Overall Graphical Representation of existing and proposed model for dataset 1 and dataset 2 a Accuracy, b F-Measure, c FNR, d FPR, e MCC, f NPV, g Precision, h Sensitivity, i Specificity

Fig. 6
figure 6

Confusion matrix

Conclusion

An intrusion detection and mitigation system based on sensor networks and deep reinforcement learning has been created in this work. The solution utilised the decentralised and transparent characteristics of blockchain technology to address the issues of security risks and data privacy concerns in sensor networks. Using data cleaning and transformation techniques, the strategy for intrusion detection in wireless sensor networks includes gathering and pre-processing datasets (NSL-KDD, CSE-CIC-IDS2018). The Pearson Correlation Based Principal Component Analysis (PC-PCA), statistical features, protocol-based features, and higher-order statistical features (HOS) were chosen as pertinent characteristics for the intrusion detection task. To prevent unauthorised access, the best features were encrypted with the latest AES. The integrity, immutability, and transparency of the data were subsequently secured by storing the encrypted data in the blockchain network. The chosen ideal features were fed into the multi-layer perceptron’s (MLP) recurrent neural network (RNN) during the intrusion detection phase. To increase detection accuracy, ASSO was used to fine-tune the weight function of the RNN. The blockchain network performed the required steps to mitigate the attack (BAIT) if an incursion was discovered. The gateway node transferred the encrypted data to the destination node through the determined path after computing the shortest path for data transmission using the A* algorithm. The destination node handled the encrypted data for various applications after decrypting it using the proper decryption method. Python was used to implement the suggested model.
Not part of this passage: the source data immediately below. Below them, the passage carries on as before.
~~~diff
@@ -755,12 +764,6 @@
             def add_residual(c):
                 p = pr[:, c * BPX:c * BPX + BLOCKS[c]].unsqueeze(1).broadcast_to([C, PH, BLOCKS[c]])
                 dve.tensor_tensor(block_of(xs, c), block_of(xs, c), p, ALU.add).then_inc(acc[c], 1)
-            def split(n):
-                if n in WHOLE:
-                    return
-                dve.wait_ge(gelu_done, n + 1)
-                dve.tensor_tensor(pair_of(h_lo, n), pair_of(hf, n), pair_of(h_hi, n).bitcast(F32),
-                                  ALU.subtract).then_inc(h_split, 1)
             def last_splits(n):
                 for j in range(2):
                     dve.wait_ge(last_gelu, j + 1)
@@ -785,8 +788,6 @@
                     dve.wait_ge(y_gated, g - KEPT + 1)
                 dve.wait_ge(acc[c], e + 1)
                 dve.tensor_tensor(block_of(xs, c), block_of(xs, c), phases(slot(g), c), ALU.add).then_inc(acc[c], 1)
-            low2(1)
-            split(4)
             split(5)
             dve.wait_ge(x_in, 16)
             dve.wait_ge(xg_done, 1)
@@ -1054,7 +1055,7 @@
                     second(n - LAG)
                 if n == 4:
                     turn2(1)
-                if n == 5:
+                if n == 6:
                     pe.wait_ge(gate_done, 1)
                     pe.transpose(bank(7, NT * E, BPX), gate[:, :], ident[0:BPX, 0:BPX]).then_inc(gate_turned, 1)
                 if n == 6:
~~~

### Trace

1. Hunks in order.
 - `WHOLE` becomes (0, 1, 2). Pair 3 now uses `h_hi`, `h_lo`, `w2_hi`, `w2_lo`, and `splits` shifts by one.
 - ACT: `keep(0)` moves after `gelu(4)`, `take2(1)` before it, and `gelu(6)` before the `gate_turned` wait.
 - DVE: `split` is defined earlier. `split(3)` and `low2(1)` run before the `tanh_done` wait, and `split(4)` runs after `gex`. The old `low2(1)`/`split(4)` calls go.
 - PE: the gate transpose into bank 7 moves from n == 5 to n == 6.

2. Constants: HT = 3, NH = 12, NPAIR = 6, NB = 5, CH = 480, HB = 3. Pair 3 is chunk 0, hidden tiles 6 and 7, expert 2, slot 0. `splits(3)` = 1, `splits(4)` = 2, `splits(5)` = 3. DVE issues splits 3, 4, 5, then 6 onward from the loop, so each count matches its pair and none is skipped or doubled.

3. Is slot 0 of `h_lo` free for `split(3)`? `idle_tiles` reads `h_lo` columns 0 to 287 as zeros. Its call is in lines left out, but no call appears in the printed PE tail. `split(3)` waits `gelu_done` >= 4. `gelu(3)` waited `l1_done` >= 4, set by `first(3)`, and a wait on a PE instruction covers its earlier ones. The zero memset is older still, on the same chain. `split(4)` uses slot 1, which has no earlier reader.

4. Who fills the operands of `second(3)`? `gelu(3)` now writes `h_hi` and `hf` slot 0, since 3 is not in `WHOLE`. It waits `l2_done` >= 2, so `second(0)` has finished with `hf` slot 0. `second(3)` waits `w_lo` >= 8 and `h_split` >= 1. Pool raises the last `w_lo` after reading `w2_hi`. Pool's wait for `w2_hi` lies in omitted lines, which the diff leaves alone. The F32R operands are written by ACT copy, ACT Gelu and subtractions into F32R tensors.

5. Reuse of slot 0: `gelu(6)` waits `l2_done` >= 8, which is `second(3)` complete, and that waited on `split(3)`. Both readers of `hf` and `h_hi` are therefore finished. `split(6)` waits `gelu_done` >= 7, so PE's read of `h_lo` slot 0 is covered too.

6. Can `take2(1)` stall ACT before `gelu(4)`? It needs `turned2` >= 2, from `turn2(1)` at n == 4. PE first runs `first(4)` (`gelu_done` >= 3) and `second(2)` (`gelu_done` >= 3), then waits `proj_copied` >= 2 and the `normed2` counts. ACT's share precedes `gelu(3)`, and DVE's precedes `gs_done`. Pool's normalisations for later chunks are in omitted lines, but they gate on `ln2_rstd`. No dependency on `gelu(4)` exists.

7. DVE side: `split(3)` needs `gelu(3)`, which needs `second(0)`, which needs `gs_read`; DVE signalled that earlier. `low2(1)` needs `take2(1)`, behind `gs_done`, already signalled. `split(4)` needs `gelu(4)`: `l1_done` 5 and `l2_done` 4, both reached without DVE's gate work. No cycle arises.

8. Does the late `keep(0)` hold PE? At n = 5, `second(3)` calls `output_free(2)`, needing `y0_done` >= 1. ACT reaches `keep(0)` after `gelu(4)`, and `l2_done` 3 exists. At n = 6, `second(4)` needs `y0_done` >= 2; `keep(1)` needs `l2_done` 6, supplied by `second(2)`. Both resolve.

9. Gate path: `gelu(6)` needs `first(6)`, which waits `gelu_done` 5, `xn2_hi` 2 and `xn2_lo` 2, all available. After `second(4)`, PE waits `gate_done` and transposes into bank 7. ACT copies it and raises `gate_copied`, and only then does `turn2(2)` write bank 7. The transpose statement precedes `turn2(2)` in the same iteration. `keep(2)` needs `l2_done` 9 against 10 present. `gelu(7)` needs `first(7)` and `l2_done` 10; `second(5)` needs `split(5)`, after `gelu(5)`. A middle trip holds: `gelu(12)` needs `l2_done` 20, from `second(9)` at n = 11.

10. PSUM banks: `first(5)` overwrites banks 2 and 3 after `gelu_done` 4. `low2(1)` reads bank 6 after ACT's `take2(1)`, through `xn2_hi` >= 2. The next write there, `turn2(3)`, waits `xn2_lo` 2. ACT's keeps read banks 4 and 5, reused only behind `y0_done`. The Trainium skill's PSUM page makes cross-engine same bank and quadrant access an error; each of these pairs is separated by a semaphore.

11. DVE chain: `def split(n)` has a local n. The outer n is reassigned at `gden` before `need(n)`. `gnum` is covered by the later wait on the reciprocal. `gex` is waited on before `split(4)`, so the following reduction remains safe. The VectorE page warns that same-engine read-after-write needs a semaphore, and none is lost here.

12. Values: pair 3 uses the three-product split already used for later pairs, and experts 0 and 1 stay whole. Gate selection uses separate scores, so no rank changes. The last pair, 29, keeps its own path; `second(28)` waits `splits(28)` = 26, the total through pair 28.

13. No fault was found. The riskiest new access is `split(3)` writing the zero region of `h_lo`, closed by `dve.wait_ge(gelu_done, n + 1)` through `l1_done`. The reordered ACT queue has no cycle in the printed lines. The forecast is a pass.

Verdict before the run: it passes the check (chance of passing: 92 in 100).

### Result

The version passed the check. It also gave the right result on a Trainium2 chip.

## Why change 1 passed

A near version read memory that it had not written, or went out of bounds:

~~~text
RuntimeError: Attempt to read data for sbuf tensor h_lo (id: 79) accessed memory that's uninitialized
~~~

In summary, there are a number of advantages to the suggested blockchain-based solution for intrusion detection and sensor network security. The accuracy of intrusion detection is improved by combining deep reinforcement learning with blockchain. Preprocessing the data guarantees consistency, while feature extraction and encryption help create strong security. But there are few significant drawbacks and restrictions. The computational intricacy of encryption with deep reinforcement learning could provide difficulties. The effectiveness of the system may also be influenced by the network configuration and datasets chosen. Taking these aspects into account carefully, it is necessary to ensure optimal performance. Subsequent investigations can be developed for optimisation strategies to tackle computational complexities and assess the system in various network scenarios. Furthermore, there is still room to explore how to make the suggested model more flexible and scalable to various intrusion circumstances in cybersecurity domain.